If you had loaded other data in the interim, it will have been evicted and have to be re-fetched from RAM memory. This is called a cache miss.
When we iterate over each player and fetch the data, we would be bouncing all over our RAM trying to fetch the missing data and evicting our cache each iteration.
So whats the alternative?
Well, we could store our game data into structures of arrays (SoA) instead of our previous array of structures (AoS).
struct Entity {
id: u32,
}
struct PositionComponent {
x: f32,
y: f32,
}
struct VelocityComponent {
dx: f32,
dy: f32,
}
struct World {
entities: Vec<Entity>,
positions: Vec<PositionComponent>,
velocities: Vec<VelocityComponent>,
}
fn update_positions_and_velocities(world: &mut World) {
for (position, velocity) in world.positions.iter_mut().zip(world.velocities.iter()) {
position.x += velocity.dx;
position.y += velocity.dy;
}
}
Now when we load our components, our memory is laid out like:
Velocities: [Velocity1, Velocity2, Velocity3]
Positions: [Position1, Position2, Position3]
By loading each component onto the stack sequentially which matches memory access patters that the CPU is predicting and our cache lines are less likely to be thrashed.
Entities help us avoid passing references to our data
Okay so by using the entities and components part of our ECS we get better memory performance. But there is also the idea of how do we manage our references and pointers?
This can be particularly painful in Rust which requires you to manage the lifetimes of your references.
In our example above we got rid of our Player
struct and it became implicit. The concept of the player became an Entity
with a Player
component.
To rebuild the Player
in our game world we just access the nth item of each of the arrays according to the Entity
's ID. All the components together make up the total representation of an entity's data.
This is a powerful abstraction because we can avoid passing around references to the data on our arrays. Instead we can pass around this index of our entities and when we want the data we can request it from one place.

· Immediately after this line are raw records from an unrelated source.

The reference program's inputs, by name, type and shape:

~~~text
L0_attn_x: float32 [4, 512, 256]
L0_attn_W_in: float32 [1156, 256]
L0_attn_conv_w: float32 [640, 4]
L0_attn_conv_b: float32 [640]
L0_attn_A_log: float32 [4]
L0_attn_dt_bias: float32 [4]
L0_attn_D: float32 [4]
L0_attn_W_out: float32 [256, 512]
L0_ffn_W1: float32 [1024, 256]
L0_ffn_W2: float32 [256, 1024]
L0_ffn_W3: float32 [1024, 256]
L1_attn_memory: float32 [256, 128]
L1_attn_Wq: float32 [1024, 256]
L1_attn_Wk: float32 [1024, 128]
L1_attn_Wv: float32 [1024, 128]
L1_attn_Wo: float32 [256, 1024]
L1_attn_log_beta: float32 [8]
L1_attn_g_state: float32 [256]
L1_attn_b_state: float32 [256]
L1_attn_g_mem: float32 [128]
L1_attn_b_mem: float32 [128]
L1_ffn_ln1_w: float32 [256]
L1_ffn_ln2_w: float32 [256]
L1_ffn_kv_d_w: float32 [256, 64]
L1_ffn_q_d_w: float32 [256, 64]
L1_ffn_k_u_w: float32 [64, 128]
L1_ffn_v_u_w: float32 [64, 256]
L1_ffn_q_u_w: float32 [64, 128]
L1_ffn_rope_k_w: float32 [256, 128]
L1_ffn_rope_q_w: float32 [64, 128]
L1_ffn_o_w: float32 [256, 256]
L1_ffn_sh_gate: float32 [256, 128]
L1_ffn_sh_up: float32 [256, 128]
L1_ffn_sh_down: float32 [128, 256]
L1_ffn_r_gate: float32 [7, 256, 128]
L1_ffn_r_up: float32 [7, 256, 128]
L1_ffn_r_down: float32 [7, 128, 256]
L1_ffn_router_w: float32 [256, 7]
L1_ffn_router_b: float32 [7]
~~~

By localizing our memory access within our systems we can perform disjointed queries of our data in parallel with each other for even more performance gains.

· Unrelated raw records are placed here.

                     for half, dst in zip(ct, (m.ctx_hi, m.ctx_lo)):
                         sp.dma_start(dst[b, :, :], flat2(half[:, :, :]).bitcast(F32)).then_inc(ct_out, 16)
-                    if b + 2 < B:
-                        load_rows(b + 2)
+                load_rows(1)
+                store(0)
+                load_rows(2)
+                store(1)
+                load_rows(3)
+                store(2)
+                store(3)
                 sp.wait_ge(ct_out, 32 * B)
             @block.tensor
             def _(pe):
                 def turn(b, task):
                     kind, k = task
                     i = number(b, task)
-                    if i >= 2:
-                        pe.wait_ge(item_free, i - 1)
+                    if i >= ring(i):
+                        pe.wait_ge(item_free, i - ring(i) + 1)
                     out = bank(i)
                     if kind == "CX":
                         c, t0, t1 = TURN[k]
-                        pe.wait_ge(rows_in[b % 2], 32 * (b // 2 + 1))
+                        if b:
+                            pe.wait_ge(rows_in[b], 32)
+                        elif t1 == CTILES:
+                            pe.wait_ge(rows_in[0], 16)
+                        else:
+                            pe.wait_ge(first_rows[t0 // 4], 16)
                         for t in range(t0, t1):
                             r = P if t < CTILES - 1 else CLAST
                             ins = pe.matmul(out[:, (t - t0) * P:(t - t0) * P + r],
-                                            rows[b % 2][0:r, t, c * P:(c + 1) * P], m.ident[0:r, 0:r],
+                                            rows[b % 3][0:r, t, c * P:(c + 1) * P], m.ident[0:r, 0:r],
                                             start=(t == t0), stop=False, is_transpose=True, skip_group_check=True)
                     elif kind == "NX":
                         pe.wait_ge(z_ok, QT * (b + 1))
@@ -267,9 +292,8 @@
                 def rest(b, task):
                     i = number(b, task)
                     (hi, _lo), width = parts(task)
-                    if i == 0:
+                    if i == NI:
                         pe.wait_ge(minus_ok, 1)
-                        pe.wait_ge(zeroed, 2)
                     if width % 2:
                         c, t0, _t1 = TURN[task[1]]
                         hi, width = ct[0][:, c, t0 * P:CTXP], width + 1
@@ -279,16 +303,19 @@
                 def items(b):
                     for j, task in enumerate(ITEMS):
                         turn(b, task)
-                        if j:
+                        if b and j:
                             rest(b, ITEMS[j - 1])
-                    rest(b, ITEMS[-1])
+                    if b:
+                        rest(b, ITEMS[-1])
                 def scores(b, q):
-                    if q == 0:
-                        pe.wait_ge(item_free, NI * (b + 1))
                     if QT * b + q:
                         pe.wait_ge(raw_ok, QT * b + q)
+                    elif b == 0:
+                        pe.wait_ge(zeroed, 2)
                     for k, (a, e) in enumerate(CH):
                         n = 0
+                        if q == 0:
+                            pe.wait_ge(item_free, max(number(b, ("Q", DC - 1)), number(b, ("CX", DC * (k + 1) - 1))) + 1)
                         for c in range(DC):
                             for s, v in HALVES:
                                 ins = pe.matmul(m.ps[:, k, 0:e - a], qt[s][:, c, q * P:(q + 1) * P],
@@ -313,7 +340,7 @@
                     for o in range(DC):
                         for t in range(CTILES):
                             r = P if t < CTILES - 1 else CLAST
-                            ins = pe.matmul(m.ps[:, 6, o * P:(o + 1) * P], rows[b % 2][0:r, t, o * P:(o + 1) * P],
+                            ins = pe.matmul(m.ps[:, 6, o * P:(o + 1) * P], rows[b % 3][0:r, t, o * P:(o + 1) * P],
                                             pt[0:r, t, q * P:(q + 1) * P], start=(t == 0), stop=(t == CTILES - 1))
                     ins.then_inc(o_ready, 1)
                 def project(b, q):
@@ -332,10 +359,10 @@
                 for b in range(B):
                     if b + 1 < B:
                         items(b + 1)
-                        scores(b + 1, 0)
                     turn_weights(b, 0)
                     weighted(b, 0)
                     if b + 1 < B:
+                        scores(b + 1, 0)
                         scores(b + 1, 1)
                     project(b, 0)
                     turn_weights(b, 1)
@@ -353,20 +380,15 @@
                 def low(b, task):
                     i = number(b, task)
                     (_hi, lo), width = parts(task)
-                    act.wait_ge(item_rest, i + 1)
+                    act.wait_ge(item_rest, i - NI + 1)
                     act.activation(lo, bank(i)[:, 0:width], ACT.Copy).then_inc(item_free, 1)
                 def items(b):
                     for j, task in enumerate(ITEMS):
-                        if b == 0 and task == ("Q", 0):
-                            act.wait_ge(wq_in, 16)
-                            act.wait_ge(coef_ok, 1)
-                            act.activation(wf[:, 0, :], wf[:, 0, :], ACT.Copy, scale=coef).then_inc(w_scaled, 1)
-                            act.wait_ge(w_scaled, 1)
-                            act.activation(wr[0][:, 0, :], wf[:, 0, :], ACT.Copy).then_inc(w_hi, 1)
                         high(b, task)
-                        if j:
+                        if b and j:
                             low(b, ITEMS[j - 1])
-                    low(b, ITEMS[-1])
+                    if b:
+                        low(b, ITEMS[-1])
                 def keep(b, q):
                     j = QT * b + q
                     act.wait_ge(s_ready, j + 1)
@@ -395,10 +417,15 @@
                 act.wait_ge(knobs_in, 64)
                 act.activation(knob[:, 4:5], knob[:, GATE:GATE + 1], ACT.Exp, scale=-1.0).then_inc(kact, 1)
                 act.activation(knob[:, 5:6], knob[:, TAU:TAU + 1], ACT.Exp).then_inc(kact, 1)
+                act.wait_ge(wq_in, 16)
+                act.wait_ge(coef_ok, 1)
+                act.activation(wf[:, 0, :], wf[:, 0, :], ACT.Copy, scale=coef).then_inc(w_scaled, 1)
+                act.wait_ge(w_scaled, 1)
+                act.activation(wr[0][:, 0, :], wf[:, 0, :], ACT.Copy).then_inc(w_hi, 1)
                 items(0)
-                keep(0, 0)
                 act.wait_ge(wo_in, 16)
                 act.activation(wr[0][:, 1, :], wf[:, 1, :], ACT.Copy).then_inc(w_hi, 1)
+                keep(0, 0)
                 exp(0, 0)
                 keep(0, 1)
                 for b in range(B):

Archetypes help combinations of components stay together in memory
Our systems are typically iterating over entities based on the groups of components they have. However these arrays can be scattered in different arrays or structures of arrays.

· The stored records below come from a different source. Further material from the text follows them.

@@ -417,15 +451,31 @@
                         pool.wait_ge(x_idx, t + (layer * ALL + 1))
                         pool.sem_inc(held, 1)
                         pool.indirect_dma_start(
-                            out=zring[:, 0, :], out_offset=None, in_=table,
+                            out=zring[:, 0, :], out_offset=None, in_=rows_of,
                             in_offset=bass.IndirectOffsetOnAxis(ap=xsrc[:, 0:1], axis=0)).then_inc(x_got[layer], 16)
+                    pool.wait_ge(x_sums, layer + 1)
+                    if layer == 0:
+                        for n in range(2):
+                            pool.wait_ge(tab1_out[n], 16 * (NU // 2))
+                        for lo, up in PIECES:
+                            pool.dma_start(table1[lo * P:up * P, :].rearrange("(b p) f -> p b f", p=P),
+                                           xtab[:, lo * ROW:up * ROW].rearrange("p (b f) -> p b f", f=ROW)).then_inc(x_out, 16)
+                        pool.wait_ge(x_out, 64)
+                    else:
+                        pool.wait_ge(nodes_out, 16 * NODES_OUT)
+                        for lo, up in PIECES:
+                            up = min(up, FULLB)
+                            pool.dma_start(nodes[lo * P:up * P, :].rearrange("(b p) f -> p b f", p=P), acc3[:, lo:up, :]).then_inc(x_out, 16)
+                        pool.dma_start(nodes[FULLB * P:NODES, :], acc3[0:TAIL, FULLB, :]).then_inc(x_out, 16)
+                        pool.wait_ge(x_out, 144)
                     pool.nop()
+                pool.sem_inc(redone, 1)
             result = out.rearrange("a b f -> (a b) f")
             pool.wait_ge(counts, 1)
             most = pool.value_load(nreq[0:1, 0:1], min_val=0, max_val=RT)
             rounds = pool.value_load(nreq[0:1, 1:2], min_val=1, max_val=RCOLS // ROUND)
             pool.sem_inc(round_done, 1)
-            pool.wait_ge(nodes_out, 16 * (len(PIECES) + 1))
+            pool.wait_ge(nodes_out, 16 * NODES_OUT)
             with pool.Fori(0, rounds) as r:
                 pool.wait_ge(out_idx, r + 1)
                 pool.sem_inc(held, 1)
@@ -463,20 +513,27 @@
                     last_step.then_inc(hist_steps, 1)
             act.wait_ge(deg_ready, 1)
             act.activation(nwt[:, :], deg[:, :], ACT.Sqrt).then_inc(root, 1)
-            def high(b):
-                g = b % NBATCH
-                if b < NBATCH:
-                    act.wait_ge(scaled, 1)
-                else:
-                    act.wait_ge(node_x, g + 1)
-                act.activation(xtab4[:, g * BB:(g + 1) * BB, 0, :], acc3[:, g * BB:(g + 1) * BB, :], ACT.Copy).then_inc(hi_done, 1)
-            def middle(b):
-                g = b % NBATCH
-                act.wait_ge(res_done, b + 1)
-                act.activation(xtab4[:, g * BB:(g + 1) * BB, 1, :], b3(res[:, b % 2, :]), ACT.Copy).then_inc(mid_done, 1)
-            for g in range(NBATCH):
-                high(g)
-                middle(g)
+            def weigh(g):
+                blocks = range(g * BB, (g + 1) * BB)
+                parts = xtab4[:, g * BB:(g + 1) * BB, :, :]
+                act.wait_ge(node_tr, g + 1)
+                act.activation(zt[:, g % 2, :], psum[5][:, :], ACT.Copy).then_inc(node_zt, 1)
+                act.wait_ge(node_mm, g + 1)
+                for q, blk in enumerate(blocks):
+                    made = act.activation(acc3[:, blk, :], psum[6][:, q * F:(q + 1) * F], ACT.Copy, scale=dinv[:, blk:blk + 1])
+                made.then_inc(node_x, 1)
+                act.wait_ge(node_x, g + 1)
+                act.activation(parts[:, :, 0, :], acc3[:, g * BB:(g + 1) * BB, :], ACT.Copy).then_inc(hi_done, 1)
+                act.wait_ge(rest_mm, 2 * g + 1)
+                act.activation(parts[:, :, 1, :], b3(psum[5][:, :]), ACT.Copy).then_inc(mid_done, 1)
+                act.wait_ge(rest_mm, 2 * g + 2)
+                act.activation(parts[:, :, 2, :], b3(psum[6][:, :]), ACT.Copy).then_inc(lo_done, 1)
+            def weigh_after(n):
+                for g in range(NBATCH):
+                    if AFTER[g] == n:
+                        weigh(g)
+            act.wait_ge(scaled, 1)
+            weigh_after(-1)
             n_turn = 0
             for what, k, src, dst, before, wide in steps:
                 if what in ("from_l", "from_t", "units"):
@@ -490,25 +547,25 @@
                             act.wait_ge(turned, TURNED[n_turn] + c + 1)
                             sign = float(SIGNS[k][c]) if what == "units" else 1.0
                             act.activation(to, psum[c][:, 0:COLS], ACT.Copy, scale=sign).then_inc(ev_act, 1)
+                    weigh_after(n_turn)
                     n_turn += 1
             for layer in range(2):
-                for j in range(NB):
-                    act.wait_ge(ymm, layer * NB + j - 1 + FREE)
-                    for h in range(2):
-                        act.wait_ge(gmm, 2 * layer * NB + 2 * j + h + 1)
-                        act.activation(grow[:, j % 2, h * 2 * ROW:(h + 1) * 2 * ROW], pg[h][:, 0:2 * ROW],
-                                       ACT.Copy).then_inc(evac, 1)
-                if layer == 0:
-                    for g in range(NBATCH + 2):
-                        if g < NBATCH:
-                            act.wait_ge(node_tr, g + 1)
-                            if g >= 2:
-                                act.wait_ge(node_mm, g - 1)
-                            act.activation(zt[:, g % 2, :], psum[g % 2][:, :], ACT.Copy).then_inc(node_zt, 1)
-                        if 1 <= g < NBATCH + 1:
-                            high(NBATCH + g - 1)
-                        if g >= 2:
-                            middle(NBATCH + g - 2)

To get around this some ECS frameworks (Bevy included) introduce archetypes.
Archetypes address this inefficiency by organizing entities with similar component compositions into one table. Each archetype owns a table which represents a specific combination of components. Entities that share the same component composition are placed into the table of that archetype.
Archetypes ensure that entities with similar component compositions are stored in contiguous memory locations. This allows systems to access the necessary components in a sequential and cache-friendly manner.
By grouping entities with similar component compositions, archetypes eliminate redundancy in naive component storage.
Each archetype has its own set of component arrays, and entities within the same archetype share the same array instances. This reduces memory overhead compared to storing components for each entity individually.
Archetypes also enable batch processing of entities with similar component compositions. Systems can process multiple entities within the same archetype simultaneously, taking advantage of data parallelism. This can be beneficial for operations such as updating positions, applying physics, or performing AI calculations.
So that explains why Bevy chose to use an archetypal ECS as the core of their framework. Lets see how it actually works specifically in Bevy.
Archetypes and bundles form a graph. Adding or removing a bundle moves an Entity
to a new Archetype
. Edges
are used to cache the results of these moves.